• How to complete this task:
Go through the data below and copy each line where the word "stop" occurs.

• Data provided:
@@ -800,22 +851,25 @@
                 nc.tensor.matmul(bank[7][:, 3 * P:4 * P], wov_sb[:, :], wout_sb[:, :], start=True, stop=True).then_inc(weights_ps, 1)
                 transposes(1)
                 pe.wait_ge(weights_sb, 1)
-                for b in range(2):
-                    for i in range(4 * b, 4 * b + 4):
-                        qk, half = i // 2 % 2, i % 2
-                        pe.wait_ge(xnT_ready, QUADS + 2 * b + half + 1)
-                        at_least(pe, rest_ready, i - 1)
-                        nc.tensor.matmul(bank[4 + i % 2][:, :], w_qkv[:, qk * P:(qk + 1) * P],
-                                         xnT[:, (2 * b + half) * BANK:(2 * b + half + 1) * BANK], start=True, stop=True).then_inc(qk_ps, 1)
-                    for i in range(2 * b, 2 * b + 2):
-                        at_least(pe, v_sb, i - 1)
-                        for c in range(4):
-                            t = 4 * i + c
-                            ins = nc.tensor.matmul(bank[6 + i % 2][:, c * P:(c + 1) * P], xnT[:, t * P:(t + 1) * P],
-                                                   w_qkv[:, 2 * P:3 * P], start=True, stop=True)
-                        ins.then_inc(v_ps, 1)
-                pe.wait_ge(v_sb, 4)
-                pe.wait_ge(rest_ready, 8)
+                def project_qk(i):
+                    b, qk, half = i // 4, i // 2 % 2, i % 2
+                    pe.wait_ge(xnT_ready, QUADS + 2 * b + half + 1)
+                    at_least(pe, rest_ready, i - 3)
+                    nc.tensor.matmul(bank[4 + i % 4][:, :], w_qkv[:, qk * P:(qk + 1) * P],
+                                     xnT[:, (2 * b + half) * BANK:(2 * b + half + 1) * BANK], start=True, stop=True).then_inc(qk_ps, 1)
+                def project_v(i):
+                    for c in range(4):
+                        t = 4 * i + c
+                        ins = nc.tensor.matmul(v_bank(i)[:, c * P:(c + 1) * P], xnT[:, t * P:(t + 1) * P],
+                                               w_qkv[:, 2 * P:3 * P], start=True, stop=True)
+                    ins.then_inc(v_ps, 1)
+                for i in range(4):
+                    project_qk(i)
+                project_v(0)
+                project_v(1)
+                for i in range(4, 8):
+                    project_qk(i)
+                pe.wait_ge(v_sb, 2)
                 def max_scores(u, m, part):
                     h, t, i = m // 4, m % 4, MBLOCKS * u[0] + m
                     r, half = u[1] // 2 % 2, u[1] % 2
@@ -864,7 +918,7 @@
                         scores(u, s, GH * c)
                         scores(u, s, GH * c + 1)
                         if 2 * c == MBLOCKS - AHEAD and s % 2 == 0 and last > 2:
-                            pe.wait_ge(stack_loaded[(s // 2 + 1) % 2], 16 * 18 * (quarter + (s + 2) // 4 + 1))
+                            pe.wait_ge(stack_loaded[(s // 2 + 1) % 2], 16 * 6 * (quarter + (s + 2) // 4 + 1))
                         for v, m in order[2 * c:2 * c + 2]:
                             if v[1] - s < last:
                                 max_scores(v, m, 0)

• Written answer:
                 nc.tensor.matmul(bank[7][:, 3 * P:4 * P], wov_sb[:, :], wout_sb[:, :], start=True, stop=True).then_inc(weights_ps, 1)
-                                         xnT[:, (2 * b + half) * BANK:(2 * b + half + 1) * BANK], start=True, stop=True).then_inc(qk_ps, 1)
-                                                   w_qkv[:, 2 * P:3 * P], start=True, stop=True)
+                                     xnT[:, (2 * b + half) * BANK:(2 * b + half + 1) * BANK], start=True, stop=True).then_inc(qk_ps, 1)
+                                               w_qkv[:, 2 * P:3 * P], start=True, stop=True)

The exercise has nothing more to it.